Below are several records. Retype exactly those lines running from the one with "It did not stop" through the one with "pool_done(j - 2, 1))", end lines included, and no others.

*** RECORDS TO PROCESS ***

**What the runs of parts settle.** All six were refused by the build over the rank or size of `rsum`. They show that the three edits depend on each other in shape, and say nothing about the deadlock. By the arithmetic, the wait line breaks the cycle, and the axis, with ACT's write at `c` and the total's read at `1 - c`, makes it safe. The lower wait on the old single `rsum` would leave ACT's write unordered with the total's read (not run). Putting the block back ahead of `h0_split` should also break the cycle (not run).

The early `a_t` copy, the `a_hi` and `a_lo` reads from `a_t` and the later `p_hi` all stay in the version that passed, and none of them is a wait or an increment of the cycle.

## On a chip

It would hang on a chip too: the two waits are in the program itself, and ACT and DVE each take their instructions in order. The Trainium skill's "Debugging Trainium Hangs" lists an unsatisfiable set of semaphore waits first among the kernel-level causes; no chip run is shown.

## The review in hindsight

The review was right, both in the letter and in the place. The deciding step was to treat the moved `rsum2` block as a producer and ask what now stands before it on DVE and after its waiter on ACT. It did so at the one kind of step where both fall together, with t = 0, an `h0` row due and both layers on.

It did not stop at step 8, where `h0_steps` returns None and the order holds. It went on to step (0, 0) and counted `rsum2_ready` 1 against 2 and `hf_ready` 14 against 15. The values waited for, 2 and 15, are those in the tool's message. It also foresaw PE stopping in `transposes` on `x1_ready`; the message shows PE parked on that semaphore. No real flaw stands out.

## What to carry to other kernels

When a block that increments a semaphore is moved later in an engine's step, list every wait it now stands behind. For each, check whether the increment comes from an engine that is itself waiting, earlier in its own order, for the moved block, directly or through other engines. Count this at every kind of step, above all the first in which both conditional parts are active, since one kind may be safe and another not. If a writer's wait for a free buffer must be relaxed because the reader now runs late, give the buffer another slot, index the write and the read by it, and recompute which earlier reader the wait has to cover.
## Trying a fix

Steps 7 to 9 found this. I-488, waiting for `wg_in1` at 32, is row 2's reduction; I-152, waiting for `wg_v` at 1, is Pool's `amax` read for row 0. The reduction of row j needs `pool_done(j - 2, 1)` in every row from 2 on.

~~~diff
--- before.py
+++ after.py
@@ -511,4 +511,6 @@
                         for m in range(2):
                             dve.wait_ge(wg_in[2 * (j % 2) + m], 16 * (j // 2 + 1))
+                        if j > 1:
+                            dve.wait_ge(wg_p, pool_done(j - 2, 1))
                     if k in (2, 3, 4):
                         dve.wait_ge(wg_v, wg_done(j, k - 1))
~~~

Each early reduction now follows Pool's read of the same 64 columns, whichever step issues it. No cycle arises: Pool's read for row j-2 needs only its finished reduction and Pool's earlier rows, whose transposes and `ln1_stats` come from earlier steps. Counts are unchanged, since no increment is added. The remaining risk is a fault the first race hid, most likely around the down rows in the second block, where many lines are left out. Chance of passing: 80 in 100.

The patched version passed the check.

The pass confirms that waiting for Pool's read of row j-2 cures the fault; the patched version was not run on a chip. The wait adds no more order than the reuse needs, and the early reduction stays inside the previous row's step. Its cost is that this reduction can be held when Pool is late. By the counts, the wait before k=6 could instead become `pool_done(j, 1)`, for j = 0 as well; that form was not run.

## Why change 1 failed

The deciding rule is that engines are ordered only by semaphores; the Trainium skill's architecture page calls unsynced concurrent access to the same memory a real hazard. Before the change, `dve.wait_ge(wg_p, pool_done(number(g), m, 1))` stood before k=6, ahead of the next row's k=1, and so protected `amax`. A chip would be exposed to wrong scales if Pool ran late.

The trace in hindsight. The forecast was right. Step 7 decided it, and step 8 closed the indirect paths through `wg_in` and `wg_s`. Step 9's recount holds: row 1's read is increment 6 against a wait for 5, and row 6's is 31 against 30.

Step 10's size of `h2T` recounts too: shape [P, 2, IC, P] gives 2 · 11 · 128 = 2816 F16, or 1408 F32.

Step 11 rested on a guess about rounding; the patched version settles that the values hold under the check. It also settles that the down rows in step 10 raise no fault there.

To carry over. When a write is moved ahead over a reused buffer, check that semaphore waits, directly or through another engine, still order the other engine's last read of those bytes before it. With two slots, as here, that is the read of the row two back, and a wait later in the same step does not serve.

***

→ EXPECTED OUTPUT:
It did not stop at step 8, where `h0_steps` returns None and the order holds. It went on to step (0, 0) and counted `rsum2_ready` 1 against 2 and `hf_ready` 14 against 15. The values waited for, 2 and 15, are those in the tool's message. It also foresaw PE stopping in `transposes` on `x1_ready`; the message shows PE parked on that semaphore. No real flaw stands out.

## What to carry to other kernels

When a block that increments a semaphore is moved later in an engine's step, list every wait it now stands behind. For each, check whether the increment comes from an engine that is itself waiting, earlier in its own order, for the moved block, directly or through other engines. Count this at every kind of step, above all the first in which both conditional parts are active, since one kind may be safe and another not. If a writer's wait for a free buffer must be relaxed because the reader now runs late, give the buffer another slot, index the write and the read by it, and recompute which earlier reader the wait has to cover.
## Trying a fix

Steps 7 to 9 found this. I-488, waiting for `wg_in1` at 32, is row 2's reduction; I-152, waiting for `wg_v` at 1, is Pool's `amax` read for row 0. The reduction of row j needs `pool_done(j - 2, 1)` in every row from 2 on.

~~~diff
--- before.py
+++ after.py
@@ -511,4 +511,6 @@
                         for m in range(2):
                             dve.wait_ge(wg_in[2 * (j % 2) + m], 16 * (j // 2 + 1))
+                        if j > 1:
+                            dve.wait_ge(wg_p, pool_done(j - 2, 1))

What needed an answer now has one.